Rugged Mountains Appeared Ahead, Crowding Down To The Water Edge,
And Offering A Barrier To Further Progress On The Side They Were
Ascending.
Crossing the river, therefore, they encamped on its
northwest bank, where they found good pasturage and buffalo in
abundance.
The weather was overcast and rainy, and a general
gloom pervaded the camp; the voyageurs sat smoking in groups,
with their shoulders as high as their heads, croaking their
foreboding, when suddenly towards evening a shout of joy gave
notice that the lost men were found. They came slowly lagging
into camp, with weary looks, and horses jaded and wayworn. They
had, in fact, been for several days incessantly on the move. In
their hunting excursion on the prairies they had pushed so far in
pursuit of buffalo, as to find it impossible to retrace their
steps over plains trampled by innumerable herds; and were baffled
by the monotony of the landscape in their attempts to recall
landmarks. They had ridden to and fro until they had almost lost
the points of the compass, and became totally bewildered; nor did
they ever perceive any of the signal fires and columns of smoke
made by their comrades.
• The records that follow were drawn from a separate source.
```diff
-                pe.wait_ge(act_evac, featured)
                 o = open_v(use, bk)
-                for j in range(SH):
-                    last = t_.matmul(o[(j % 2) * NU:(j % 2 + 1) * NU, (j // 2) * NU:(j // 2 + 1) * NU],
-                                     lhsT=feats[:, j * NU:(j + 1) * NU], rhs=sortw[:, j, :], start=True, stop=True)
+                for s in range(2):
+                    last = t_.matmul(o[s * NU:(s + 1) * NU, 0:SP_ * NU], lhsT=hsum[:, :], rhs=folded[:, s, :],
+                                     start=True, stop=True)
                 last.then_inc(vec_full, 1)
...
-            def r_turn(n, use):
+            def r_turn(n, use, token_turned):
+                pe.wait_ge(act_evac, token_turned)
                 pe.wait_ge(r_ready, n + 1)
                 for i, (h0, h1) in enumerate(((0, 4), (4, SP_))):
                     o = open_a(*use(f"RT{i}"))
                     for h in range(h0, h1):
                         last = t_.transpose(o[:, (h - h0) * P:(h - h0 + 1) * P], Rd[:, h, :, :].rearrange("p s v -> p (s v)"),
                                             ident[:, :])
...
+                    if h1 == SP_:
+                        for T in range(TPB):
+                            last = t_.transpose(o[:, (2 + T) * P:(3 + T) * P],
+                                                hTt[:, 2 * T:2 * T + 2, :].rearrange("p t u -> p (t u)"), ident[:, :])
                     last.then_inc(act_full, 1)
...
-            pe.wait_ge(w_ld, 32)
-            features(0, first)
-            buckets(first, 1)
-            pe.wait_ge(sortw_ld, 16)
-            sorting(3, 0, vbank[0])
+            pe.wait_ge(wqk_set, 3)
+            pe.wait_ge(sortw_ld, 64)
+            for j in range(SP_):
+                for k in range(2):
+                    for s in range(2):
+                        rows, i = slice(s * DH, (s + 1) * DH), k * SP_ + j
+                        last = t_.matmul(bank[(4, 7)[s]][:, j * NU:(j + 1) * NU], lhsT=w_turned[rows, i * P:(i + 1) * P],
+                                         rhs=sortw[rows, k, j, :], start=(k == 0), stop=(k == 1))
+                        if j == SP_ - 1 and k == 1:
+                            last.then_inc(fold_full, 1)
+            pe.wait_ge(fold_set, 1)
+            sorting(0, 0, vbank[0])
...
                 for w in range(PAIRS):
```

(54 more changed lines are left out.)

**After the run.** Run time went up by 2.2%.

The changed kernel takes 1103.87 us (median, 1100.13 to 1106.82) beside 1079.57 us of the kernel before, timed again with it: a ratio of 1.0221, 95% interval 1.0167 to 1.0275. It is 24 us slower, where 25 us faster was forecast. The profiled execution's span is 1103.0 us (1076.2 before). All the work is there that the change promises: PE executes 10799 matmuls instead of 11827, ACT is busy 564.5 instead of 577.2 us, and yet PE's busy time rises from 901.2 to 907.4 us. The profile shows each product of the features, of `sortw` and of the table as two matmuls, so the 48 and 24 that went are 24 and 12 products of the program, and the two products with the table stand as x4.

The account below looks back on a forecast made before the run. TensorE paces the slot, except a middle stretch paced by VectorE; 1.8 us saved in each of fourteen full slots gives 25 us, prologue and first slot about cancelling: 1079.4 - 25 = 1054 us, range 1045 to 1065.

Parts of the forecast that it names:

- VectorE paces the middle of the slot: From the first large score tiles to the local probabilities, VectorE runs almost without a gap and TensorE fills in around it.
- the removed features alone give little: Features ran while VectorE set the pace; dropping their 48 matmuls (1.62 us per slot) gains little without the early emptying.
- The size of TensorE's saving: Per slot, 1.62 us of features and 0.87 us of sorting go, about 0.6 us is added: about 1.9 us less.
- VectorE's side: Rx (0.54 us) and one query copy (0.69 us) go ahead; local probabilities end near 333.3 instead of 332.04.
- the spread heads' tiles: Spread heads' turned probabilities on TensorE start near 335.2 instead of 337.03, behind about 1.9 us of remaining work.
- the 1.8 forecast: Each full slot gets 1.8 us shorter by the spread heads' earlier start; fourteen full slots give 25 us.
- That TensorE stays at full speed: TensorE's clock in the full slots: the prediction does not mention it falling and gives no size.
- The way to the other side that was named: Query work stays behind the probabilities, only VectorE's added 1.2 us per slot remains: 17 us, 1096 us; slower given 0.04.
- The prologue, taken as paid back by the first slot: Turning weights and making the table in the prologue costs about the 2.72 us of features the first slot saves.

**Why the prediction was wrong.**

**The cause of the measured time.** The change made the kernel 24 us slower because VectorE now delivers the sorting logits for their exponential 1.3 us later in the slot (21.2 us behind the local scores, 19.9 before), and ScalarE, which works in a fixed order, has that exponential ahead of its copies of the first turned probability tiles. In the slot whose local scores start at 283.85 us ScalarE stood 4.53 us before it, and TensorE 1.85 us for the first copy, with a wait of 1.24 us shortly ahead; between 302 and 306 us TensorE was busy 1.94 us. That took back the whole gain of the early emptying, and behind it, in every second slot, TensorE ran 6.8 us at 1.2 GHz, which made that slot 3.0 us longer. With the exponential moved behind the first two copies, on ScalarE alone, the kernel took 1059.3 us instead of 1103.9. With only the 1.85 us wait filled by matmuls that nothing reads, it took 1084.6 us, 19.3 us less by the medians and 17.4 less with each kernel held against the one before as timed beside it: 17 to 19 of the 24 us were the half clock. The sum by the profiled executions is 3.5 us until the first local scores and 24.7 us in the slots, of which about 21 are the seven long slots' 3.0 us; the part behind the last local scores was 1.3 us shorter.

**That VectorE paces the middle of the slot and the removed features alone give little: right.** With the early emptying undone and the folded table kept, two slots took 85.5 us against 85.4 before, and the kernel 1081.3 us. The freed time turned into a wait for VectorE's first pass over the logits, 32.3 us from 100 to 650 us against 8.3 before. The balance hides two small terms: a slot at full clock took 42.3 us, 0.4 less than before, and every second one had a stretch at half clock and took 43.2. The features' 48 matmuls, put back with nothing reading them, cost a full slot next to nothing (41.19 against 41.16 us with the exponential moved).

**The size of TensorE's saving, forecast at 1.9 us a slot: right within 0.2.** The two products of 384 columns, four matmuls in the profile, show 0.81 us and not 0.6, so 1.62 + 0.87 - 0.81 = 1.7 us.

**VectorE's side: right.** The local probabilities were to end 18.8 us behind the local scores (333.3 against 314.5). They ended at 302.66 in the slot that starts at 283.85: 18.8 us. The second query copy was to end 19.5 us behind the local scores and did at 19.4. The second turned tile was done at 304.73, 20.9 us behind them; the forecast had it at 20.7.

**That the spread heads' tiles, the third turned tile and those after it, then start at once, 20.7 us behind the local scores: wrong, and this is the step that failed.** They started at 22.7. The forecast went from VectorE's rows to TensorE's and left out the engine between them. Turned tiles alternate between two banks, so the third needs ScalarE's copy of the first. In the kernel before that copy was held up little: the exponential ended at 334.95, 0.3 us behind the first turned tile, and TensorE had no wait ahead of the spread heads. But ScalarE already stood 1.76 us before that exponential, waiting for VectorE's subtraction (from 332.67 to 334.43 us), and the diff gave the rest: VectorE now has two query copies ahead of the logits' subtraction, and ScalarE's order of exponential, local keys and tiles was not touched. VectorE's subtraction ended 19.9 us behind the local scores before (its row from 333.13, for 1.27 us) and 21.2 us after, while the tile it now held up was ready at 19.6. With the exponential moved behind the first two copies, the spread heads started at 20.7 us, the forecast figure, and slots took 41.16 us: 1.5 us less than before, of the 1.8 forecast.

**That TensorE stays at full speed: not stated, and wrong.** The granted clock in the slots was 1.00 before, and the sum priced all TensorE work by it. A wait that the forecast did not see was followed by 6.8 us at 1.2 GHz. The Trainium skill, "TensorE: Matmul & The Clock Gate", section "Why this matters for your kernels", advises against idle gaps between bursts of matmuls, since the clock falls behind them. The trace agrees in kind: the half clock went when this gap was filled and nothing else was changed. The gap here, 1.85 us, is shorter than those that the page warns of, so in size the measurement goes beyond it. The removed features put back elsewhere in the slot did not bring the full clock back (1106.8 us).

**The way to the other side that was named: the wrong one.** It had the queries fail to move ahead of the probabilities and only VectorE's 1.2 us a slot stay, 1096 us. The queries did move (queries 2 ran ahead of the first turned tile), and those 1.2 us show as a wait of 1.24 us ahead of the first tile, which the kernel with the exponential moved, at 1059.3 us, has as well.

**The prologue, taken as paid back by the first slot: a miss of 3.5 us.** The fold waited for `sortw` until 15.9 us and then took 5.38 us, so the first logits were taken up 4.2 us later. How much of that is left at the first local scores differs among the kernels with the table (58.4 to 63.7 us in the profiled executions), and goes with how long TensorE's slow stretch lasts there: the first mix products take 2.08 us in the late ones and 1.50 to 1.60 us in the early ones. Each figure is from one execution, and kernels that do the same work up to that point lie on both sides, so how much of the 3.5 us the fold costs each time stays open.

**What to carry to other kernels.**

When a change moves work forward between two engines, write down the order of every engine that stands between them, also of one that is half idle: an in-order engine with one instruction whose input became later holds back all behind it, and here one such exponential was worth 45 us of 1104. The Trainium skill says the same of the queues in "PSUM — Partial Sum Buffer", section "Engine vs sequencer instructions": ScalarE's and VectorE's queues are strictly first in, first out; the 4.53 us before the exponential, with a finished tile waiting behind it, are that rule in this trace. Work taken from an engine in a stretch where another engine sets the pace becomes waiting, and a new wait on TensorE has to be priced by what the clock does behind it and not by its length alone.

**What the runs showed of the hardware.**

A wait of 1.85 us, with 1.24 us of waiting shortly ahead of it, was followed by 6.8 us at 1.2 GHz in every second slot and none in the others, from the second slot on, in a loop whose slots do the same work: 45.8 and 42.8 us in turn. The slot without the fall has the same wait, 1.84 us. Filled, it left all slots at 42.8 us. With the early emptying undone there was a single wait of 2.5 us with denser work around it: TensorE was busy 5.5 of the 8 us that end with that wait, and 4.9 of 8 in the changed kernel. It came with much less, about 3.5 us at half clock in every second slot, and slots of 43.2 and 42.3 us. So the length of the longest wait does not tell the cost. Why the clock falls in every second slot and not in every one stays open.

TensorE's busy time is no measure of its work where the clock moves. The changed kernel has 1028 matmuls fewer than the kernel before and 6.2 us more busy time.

At length, about two days previously,
when almost spent by anxiety and hard riding, they came, to their
great joy, upon the "trail" of the party, which they had since
followed up steadily.
Those only who have experienced the warm cordiality that grows up
between comrades in wild and adventurous expeditions of the kind,
can picture to themselves the hearty cheering with which the
stragglers were welcomed to the camp. Every one crowded round
them to ask questions, and to hear the story of their mishaps;
and even the squaw of the moody half-breed, Pierre Dorion, forgot
the sternness of his domestic rule, and the conjugal discipline
of the cudgel, in her joy at his safe return.
CHAPTER XXVI.
The Black Mountains.- Haunts of Predatory Indians.- Their Wild
and Broken Appearance.- Superstitions Concerning Them - Thunder
Spirits.- Singular Noises in the Mountains- Secret Mines.-Hidden
Treasures.- Mountains in Labor. - Scientific Explanation.-
Impassable Defiles.- Black-Tailed Deer.-The Bighorn or Ahsahta.-
Prospect From a Lofty Height.- Plain With Herds of Buffalo.-
Distant Peaks of the Rocky Mountains.- Alarms in the Camp.-
Tracks of Grizzly Bears.- Dangerous Nature of This Animal.-
Adventures of William Cannon and John Day With Grizzly Bears.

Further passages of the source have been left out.